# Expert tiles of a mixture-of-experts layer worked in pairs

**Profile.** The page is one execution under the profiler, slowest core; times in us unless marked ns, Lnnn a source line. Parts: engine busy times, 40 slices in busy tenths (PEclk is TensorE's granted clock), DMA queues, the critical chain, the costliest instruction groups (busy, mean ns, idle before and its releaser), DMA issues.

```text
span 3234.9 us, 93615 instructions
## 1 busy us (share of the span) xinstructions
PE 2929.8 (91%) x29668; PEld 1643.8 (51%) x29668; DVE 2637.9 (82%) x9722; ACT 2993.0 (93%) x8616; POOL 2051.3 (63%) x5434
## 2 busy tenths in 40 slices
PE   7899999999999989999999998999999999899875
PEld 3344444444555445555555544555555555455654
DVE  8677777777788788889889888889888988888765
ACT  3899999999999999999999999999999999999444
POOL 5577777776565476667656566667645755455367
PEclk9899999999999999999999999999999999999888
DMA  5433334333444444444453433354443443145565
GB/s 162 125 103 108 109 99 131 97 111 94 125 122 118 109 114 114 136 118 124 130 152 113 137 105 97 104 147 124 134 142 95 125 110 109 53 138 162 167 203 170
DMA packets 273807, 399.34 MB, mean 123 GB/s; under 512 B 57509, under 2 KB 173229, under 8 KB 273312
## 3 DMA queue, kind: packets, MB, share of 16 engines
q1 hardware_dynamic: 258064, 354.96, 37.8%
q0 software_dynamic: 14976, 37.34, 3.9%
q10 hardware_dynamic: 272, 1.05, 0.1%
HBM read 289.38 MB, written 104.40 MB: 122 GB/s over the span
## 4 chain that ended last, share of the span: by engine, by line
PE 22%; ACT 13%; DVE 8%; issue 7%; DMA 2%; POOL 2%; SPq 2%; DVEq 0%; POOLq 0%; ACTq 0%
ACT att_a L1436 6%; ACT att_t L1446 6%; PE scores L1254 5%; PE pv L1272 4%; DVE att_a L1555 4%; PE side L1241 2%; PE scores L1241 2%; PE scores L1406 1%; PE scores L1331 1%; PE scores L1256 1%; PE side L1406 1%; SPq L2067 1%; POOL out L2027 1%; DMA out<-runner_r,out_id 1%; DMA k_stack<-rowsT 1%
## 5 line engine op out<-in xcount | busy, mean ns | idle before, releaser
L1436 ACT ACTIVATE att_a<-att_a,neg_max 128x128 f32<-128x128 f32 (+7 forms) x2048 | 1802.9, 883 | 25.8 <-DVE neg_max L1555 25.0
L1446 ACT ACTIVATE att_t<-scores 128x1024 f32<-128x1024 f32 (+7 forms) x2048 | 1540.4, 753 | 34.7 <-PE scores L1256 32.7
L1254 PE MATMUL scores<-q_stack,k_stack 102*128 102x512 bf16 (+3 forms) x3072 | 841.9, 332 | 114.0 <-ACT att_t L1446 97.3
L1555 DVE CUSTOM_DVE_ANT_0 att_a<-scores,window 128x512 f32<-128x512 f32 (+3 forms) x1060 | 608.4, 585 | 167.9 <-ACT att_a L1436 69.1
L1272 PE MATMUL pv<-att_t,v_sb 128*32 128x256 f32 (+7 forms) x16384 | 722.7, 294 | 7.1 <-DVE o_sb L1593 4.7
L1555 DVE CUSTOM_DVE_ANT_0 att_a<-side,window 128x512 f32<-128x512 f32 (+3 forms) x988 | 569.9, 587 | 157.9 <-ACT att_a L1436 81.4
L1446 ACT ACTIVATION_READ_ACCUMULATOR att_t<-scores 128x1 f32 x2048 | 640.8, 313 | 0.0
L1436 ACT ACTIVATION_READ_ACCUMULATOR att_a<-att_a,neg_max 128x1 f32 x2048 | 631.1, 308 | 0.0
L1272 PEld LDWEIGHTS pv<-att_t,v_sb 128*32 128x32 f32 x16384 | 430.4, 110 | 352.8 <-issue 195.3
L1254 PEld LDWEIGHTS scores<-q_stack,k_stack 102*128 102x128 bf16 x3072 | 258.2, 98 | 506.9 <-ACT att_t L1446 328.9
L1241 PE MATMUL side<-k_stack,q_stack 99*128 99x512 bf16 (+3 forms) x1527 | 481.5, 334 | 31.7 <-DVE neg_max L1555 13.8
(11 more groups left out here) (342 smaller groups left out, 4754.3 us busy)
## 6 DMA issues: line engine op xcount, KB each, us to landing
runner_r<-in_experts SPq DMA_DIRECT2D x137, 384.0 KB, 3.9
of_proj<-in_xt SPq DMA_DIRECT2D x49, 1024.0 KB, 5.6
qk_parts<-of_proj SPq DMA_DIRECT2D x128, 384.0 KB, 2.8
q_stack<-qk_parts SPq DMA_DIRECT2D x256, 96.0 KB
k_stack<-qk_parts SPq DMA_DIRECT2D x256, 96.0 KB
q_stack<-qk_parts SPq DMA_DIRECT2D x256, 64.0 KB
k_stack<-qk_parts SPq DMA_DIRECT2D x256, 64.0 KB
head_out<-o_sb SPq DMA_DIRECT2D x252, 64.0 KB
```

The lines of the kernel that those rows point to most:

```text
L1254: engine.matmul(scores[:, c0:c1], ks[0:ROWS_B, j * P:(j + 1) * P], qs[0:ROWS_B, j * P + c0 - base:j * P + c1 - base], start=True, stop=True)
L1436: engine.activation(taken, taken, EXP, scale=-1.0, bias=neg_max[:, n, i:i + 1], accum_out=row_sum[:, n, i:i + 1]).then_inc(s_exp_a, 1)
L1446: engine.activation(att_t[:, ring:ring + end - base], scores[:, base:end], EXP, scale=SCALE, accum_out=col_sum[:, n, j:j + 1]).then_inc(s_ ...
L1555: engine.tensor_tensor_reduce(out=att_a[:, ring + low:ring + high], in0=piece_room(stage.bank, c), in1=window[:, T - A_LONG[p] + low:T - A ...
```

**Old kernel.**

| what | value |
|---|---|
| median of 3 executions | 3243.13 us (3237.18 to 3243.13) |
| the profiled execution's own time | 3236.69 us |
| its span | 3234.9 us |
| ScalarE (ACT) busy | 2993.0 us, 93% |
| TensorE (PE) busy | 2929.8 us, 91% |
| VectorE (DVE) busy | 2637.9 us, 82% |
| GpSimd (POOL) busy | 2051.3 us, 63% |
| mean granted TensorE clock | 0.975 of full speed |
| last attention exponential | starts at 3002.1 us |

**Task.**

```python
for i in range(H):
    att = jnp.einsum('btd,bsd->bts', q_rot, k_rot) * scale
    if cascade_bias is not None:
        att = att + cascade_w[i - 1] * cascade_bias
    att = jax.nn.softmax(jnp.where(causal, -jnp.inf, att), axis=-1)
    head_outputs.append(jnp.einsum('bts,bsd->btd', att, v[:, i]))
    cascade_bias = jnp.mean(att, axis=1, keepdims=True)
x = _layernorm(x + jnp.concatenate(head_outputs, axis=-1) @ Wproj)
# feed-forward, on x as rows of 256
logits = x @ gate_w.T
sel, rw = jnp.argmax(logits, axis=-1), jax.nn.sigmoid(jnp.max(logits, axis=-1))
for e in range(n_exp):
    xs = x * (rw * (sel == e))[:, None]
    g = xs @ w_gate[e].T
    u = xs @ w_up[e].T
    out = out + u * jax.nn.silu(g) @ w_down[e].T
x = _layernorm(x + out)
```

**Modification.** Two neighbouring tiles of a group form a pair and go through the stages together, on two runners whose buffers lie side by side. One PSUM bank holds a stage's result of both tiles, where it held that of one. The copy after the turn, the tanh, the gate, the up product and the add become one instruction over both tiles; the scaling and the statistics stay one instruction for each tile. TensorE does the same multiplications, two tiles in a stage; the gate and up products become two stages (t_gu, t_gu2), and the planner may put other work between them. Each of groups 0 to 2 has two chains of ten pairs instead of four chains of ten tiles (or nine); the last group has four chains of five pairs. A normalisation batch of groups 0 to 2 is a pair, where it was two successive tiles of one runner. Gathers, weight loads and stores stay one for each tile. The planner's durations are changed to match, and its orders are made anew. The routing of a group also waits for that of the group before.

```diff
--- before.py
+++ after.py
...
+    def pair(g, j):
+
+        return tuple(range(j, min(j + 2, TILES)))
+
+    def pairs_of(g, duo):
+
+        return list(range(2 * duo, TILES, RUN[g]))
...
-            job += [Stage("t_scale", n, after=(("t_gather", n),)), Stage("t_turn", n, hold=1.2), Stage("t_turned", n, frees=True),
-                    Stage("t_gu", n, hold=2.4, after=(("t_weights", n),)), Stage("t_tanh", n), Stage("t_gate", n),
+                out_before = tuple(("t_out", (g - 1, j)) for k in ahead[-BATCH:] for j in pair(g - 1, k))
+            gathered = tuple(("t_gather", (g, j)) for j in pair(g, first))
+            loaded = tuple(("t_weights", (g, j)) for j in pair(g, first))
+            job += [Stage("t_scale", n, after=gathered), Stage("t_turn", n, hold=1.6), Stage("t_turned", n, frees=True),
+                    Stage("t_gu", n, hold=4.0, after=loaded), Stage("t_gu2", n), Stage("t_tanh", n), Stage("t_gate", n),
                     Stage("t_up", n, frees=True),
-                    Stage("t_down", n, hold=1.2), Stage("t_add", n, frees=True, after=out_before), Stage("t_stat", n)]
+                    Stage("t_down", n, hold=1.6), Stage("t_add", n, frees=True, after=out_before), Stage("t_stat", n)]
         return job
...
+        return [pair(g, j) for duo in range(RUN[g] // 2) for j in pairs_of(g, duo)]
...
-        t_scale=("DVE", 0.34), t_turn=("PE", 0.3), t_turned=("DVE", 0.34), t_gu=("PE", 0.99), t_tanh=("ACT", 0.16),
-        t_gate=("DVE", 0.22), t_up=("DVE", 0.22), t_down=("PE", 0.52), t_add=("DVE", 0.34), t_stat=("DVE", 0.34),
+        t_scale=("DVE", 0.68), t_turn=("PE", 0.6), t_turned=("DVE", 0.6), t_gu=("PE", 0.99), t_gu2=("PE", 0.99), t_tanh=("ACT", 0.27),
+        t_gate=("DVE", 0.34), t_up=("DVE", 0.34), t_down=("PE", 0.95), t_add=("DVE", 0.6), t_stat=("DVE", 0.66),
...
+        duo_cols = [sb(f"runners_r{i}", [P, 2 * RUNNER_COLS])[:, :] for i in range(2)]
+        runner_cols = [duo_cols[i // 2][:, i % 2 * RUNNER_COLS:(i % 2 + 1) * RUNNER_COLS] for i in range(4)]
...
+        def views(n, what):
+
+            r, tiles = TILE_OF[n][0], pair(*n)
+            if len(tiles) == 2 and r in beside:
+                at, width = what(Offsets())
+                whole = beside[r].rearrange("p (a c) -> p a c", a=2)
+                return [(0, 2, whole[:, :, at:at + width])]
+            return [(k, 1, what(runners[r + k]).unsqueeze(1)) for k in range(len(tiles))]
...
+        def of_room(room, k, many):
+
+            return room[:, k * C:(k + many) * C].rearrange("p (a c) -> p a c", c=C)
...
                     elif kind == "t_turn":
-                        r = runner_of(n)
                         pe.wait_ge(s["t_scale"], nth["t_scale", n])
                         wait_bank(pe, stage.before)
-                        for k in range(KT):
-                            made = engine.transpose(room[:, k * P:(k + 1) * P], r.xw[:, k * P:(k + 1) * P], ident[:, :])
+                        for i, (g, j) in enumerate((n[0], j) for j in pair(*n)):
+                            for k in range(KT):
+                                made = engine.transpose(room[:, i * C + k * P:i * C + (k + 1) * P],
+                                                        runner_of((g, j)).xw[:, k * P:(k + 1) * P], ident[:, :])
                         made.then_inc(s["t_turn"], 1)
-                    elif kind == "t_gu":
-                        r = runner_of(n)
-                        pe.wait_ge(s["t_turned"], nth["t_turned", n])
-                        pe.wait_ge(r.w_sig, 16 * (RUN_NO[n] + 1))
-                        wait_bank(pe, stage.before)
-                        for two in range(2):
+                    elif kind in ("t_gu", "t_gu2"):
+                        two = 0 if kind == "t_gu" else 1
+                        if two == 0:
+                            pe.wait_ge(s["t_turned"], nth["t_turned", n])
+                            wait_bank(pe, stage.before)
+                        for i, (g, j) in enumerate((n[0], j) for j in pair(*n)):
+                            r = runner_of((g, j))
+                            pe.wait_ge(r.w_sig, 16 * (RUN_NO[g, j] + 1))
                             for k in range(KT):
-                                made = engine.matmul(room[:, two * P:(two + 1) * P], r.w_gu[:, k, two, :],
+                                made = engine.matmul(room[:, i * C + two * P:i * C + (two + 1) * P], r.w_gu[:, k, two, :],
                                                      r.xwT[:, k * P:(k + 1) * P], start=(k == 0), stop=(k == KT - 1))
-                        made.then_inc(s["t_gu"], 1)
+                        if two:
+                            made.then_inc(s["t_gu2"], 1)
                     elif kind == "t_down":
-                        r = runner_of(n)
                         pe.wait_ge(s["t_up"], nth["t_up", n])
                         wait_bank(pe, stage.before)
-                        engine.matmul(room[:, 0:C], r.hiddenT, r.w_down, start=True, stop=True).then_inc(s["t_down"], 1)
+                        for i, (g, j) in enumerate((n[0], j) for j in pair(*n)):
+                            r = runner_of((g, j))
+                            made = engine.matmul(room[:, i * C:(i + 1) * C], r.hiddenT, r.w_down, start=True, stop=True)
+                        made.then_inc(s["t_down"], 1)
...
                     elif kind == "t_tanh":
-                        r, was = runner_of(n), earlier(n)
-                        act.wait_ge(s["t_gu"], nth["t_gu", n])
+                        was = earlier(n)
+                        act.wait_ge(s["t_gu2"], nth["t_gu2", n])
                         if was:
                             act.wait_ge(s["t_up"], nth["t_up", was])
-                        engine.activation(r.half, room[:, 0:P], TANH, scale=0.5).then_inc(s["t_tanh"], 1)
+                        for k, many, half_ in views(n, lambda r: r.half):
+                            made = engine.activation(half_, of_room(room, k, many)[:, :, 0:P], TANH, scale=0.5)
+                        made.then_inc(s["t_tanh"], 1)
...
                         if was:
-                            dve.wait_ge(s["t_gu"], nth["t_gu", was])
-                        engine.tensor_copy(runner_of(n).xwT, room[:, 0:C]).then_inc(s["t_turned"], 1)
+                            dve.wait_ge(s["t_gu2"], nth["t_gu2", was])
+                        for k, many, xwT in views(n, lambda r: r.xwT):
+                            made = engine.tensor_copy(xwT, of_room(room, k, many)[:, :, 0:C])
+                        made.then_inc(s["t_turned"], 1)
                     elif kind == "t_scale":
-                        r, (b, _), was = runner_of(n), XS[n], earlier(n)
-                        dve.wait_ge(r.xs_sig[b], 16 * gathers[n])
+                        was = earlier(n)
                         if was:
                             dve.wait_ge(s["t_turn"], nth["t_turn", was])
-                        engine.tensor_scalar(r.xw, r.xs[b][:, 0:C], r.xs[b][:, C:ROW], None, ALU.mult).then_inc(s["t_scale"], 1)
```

-.-.-

WHAT THE TASK REQUIRES. Among the lines above, find each one containing the string "ACTIVATE" and copy it.

ANSWER FOR THIS EXERCISE.
L1436 ACT ACTIVATE att_a<-att_a,neg_max 128x128 f32<-128x128 f32 (+7 forms) x2048 | 1802.9, 883 | 25.8 <-DVE neg_max L1555 25.0
L1446 ACT ACTIVATE att_t<-scores 128x1024 f32<-128x1024 f32 (+7 forms) x2048 | 1540.4, 753 | 34.7 <-PE scores L1256 32.7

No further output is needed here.